Loom plays a very important role in the daily development and testing of the scheduler, helping us to find and identify hidden defects missed by more than 10 other testing methods (unit testing, manual testing, stress testing).

Some readers may question the above-mentioned "permutation and replacement of all possible results or behaviors". It is well known that simple permutations and combinations of possible behaviors can lead to factorial "explosions". Of course, there are many algorithms to avoid this kind of exponential explosion, and the core algorithm used in Loom is based on the dynamic subset reduction algorithm (dynamic partial reduction). The algorithm can dynamically "prune" a permutation subset of consistent execution results, but it should be noted that even so, it can also lead to a significant reduction in pruning efficiency when the state space is large. Loom uses a bounded dynamic subset reduction algorithm to limit the search space.

All in all, Loom has greatly helped us to release the new version of the scheduler with more confidence.

Test result

Let's take a look at how much performance improvement has been achieved in the new version of Tokio scheduler.

First of all, in the microbenchmark, the new version of the scheduler has improved significantly.

Old version

Test chained_spawn... Bench: 2019796 ns/iter (+ /-302168) test ping_pong... Bench: 1279948 ns/iter (+ /-154365) test spawn_many... Bench: 10283608 ns/iter (+ /-1284275) test yield_many... Bench: 21450748 ns/iter (+ /-1201337)

New version

Test chained_spawn... Bench: 168854 ns/iter (+ /-8339) test ping_pong... Bench: 562659 ns/iter (+ /-34410) test spawn_many... Bench: 7320737 ns/iter (+ /-264620) test yield_many... Bench: 14638563 ns/iter (+ /-1573678)

The tests include:

Chained_spawn tests recursively generate new subtasks.

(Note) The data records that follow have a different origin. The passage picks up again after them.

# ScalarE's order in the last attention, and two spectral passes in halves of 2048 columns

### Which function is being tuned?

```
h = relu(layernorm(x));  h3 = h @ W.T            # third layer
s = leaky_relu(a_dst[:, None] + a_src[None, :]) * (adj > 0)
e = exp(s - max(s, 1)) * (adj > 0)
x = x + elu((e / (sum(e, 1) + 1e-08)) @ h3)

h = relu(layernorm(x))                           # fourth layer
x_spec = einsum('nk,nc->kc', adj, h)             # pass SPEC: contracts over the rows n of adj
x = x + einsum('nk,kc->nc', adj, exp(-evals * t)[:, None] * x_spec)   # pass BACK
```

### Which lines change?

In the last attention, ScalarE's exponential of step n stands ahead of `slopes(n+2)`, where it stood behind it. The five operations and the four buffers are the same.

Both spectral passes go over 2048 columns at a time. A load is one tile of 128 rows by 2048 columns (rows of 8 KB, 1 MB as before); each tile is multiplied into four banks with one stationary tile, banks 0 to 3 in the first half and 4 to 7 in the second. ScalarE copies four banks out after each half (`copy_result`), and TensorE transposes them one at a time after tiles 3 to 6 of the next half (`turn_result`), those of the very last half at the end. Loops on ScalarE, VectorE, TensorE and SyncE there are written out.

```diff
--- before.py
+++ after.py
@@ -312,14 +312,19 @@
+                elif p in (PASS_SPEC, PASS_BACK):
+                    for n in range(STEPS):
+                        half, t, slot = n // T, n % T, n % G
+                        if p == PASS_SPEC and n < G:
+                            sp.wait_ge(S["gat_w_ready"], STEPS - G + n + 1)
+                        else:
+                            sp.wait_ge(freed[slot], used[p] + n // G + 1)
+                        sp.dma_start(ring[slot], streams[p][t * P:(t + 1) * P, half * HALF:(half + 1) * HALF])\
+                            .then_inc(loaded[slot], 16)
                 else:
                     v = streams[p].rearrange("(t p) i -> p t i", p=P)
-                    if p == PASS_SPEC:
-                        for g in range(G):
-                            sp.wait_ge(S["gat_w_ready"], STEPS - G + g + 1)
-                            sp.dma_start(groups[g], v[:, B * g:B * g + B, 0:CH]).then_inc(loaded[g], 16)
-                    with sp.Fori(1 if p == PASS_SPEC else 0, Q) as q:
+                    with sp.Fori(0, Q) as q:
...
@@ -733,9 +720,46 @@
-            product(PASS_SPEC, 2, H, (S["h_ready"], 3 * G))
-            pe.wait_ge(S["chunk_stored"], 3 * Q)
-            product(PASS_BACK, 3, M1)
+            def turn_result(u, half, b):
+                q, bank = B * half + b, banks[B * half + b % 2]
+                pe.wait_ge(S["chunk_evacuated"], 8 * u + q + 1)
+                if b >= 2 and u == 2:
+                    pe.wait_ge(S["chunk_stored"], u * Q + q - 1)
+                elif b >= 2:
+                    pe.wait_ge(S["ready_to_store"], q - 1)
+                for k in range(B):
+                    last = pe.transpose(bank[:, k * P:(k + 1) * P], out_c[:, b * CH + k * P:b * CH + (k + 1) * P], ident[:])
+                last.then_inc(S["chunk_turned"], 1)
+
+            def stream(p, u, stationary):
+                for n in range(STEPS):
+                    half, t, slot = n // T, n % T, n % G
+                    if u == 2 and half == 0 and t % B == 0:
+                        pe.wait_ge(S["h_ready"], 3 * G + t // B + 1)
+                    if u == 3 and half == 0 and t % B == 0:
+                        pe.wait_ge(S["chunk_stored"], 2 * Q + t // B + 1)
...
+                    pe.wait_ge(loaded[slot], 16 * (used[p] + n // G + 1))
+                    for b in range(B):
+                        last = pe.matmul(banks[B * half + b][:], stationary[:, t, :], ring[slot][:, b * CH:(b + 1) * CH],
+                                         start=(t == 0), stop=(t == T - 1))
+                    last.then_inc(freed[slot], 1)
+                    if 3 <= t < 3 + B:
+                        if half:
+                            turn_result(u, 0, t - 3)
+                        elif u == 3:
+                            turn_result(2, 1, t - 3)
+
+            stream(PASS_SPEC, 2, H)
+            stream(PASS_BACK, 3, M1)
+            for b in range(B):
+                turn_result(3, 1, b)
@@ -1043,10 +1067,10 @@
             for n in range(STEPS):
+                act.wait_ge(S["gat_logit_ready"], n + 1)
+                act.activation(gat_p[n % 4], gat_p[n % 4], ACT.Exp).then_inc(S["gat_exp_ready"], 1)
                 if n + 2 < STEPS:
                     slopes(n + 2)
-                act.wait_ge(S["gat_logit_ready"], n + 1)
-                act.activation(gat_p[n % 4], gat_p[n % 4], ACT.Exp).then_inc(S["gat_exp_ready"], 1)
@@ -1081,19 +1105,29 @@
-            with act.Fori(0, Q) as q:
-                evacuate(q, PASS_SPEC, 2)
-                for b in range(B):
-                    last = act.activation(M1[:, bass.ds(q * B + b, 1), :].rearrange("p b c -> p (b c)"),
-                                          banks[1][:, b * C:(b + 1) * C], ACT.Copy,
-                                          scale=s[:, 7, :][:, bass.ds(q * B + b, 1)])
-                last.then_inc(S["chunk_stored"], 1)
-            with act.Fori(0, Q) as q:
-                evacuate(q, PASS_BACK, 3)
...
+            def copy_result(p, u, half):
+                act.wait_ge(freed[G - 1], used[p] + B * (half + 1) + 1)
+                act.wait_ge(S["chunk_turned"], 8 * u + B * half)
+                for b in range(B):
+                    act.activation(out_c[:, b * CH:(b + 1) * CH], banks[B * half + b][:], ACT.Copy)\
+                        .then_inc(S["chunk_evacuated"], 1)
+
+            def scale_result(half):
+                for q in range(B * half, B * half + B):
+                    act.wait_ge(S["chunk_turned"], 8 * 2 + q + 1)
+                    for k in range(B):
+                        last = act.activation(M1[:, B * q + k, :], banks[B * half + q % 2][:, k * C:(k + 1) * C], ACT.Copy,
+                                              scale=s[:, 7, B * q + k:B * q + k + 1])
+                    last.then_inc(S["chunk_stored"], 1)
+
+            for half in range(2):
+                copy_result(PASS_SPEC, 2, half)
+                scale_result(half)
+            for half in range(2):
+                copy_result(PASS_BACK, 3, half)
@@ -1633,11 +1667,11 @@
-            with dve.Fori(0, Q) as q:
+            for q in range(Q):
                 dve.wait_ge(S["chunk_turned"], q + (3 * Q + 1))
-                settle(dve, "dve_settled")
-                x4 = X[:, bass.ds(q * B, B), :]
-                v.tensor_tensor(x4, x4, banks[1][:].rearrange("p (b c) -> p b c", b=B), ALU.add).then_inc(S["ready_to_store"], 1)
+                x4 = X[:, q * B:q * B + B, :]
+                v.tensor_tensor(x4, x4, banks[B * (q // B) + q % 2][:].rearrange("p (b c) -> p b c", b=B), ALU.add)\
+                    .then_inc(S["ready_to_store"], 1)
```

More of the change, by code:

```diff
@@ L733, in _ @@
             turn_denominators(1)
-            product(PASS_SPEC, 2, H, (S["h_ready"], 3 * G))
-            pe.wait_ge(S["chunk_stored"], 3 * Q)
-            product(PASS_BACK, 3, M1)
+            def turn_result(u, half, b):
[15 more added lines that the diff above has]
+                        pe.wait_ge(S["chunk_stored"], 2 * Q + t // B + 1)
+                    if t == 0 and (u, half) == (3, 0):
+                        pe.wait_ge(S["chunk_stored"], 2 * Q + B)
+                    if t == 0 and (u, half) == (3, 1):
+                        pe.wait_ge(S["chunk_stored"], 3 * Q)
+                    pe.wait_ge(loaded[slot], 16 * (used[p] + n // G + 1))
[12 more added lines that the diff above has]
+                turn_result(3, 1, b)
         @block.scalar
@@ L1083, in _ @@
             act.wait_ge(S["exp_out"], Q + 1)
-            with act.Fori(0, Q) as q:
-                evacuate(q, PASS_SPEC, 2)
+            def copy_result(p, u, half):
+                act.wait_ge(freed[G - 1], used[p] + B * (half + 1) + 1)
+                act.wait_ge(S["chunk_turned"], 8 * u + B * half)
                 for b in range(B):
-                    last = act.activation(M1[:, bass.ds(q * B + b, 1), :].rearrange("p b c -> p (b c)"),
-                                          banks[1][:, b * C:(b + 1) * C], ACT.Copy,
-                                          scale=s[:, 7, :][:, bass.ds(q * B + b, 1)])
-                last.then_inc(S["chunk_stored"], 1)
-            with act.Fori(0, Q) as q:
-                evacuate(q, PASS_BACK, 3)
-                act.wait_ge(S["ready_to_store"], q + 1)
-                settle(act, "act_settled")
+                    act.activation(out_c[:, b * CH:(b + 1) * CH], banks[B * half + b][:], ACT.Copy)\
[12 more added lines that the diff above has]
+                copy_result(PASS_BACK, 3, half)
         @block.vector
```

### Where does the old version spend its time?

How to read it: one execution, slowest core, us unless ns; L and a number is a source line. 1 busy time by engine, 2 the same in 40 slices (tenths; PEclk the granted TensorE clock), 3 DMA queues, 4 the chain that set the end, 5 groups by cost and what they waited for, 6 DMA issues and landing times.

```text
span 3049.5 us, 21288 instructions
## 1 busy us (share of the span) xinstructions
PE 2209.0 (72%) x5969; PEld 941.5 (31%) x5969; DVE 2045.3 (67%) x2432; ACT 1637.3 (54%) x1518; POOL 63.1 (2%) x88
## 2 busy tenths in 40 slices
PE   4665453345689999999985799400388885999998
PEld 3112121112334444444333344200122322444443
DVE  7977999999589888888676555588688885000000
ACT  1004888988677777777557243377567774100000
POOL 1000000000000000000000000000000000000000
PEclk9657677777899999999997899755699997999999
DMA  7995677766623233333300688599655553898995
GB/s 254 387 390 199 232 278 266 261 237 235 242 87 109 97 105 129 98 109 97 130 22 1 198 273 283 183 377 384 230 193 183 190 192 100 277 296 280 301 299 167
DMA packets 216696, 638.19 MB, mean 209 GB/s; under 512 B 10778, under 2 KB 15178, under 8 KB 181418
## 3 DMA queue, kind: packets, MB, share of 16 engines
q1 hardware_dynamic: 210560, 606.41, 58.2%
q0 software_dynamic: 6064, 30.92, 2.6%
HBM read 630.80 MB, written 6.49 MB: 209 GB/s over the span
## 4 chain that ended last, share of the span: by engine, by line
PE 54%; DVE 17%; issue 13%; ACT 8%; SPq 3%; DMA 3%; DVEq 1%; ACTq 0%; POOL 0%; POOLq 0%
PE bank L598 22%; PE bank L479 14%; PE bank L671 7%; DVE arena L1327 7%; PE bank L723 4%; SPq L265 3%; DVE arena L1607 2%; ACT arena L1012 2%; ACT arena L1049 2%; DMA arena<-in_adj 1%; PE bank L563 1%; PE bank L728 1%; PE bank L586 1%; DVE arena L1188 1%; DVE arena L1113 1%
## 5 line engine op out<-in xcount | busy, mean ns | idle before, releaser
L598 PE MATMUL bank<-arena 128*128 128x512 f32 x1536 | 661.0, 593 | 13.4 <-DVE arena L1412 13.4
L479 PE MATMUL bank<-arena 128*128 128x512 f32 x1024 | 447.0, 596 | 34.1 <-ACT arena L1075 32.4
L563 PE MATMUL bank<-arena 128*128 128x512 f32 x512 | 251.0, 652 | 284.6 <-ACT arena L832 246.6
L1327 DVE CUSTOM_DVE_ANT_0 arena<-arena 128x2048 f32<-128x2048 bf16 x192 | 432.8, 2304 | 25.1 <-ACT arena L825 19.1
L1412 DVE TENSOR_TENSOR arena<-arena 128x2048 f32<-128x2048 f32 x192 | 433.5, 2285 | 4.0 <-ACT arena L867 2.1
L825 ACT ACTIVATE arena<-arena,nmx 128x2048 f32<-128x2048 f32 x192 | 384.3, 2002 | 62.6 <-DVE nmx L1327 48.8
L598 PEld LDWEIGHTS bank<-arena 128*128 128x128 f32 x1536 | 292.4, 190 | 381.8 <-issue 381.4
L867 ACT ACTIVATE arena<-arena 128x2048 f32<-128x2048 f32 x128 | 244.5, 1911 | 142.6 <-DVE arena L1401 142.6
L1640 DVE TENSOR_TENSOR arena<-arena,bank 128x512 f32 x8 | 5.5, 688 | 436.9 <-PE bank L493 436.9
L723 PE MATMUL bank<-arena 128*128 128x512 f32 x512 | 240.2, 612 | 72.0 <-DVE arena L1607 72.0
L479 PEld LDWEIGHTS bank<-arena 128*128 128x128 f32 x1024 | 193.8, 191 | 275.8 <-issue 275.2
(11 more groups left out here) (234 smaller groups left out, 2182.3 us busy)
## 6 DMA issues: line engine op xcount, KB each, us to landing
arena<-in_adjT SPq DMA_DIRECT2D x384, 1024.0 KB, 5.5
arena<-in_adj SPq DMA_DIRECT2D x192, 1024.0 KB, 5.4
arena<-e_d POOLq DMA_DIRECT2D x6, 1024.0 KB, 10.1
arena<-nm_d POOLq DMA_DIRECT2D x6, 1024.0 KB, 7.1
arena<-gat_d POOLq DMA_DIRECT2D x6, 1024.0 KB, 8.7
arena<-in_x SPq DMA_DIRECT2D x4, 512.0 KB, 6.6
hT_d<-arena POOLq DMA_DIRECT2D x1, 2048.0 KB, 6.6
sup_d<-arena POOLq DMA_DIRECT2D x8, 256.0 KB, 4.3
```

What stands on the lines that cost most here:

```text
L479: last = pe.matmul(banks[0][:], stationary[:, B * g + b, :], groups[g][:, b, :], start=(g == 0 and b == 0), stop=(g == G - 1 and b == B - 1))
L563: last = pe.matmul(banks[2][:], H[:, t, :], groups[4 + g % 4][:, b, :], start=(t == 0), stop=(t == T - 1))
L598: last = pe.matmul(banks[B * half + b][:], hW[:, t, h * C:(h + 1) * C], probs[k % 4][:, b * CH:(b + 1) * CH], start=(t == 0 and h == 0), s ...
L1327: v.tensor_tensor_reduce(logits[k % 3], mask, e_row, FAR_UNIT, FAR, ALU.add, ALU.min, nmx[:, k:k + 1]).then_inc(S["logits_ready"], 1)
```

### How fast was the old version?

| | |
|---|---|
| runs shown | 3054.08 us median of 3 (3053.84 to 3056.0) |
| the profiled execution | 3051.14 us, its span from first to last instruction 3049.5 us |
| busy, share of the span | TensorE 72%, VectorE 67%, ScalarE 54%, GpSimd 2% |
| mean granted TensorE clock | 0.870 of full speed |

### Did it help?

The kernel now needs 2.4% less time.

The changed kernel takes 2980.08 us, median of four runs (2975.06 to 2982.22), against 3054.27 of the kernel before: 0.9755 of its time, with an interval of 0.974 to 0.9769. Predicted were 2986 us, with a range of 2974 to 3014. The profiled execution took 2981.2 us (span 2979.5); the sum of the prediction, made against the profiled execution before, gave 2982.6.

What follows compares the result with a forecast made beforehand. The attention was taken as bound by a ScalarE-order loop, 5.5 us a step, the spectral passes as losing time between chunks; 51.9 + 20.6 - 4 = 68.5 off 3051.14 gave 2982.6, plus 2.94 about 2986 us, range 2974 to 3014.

The ping_pong test assigns an oneshot channel and then generates a new subtask on which the subtask sends the message and the original task accepts the message.

Spawn_many tests generate large quantum tasks and inject them into the scheduler.

Yield_many will test a task that awakens itself.

To get closer to real-world workloads, let's try the Hyper benchmark again:

Wrk-T1-c50-D10

Old version

Running 10s test @ http://127.0.0.1:3000 1 threads and 50 connections Thread Stats Avg Stdev Max + /-Stdev Latency 371.53us 99.05us 1.97ms 60.53% Req/Sec 114.61k 8.45k 133.85k 67.00% 1139307 requests in 10.00s, 95.61MB read Requests/sec: 113923.19 Transfer/sec: 9.56MB

New version

Running 10s test @ http://127.0.0.1:3000 1 threads and 50 connections Thread Stats Avg Stdev Max + /-Stdev Latency 275.05us 69.81us 1.09ms 73.57% Req/Sec 153.17k 10.68k 171.51k 71.00% 1522671 requests in 10.00s, 127.79MB read Requests/sec: 152258.70 Transfer/sec: 12.78MB

At present, the Hyper benchmark is more referential than TechEmpower, so from the results, we are very excited that the Tokio scheduler has been able to hit such performance rankings.

Another impressive result is that Tonic, the popular gRPC client / server framework, achieved more than 10% performance improvement, even without specific optimizations made by Tonic itself!

Thank you for your reading, the above is the content of "what is Rust asynchronous programming". After the study of this article, I believe you have a deeper understanding of what Rust asynchronous programming is, and the specific use needs to be verified in practice. Here is, the editor will push for you more related knowledge points of the article, welcome to follow!

Welcome to subscribe "Shulou Technology Information " to get latest news, interesting things and hot topics in the IT industry, and controls the hottest and latest Internet news, technology news and IT industry trends.

*The comments in the above article only represent the author's personal views and do not represent the views and positions of this website. If you have more insights, please feel free to contribute and share.